The authors of two letters have criticised my article on the basis of anticipated research findings (Haigh) or publications in press (Bateman and Fonagy), making a response difficult. Bateman and Fonagy state that their forthcoming review takes into account case identification, comorbidity, randomisation, specificity of treatment, context of treatment, and meaningful outcome measurement. In that case, have they included the research from the Henderson Hospital in their review? If they have, how have they dealt with the methodological flaws I have highlighted? If they have not, what is the relevance to the issue of central funding for Henderson-type units?

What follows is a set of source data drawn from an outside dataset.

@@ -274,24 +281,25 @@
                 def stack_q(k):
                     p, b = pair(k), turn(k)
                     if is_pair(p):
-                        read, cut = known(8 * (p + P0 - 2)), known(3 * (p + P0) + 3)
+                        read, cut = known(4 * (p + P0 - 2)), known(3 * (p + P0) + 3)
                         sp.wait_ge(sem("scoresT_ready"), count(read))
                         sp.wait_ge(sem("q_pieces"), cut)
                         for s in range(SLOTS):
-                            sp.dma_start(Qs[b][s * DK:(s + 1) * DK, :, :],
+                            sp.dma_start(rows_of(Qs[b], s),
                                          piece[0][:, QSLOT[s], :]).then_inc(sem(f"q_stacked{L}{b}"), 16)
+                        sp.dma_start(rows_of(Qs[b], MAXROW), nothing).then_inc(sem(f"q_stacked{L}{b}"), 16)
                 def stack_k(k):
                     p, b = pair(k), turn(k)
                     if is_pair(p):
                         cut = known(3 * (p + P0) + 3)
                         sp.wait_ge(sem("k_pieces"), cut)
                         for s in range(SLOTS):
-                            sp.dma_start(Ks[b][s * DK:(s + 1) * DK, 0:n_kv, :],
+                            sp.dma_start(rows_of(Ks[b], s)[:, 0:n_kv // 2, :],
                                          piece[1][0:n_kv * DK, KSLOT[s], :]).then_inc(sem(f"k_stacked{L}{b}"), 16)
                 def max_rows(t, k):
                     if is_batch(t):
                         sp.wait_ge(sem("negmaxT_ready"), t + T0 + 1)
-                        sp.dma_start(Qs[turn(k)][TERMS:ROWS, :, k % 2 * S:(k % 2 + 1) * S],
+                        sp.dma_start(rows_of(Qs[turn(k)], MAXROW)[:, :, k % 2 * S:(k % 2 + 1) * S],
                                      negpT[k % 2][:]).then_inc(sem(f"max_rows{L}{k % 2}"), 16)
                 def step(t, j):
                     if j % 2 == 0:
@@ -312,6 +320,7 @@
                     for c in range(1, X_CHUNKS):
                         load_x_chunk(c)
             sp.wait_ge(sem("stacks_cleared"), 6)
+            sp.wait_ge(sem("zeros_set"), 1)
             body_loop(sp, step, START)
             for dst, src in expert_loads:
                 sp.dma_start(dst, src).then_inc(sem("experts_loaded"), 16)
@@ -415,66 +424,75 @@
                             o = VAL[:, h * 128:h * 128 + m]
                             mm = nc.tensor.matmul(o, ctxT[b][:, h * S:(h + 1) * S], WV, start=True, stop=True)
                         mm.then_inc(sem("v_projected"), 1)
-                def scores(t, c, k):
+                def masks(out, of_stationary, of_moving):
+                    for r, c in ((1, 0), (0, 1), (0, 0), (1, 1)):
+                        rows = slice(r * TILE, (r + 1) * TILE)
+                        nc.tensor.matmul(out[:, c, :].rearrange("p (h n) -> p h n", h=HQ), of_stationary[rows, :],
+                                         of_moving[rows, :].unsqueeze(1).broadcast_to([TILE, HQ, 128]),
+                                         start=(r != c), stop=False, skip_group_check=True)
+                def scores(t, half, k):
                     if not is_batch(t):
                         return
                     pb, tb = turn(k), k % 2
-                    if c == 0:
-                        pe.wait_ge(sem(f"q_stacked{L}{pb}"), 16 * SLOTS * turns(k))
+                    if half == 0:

Parry is right to say that the NHS strategic review highlighted how the paucity of controlled treatment trials weakened the recommendations it could make for the treatment of personality disorder. The fact remains that the review concluded that the strongest evidence for efficacy was for dialectical behavioural therapy, and that this was at variance from the Reed report, which favoured therapeutic communities.1 Indeed, therapeutic communities are not mentioned at all in the one paragraph that the strategic review devotes to the efficacy and effectiveness of psychotherapies for personality disorder (paragraph 4.2.5.9).2
Everyone agrees that more research is needed and that a wide range of treatment packages should be purchased. Why then has only the Henderson-type model received central funding? It is more appropriate to acknowledge openly the limits of evidence based medicine than to rely on flawed studies that give the illusion that evidence exists. Let us be honest about how, when, and if we use research evidence.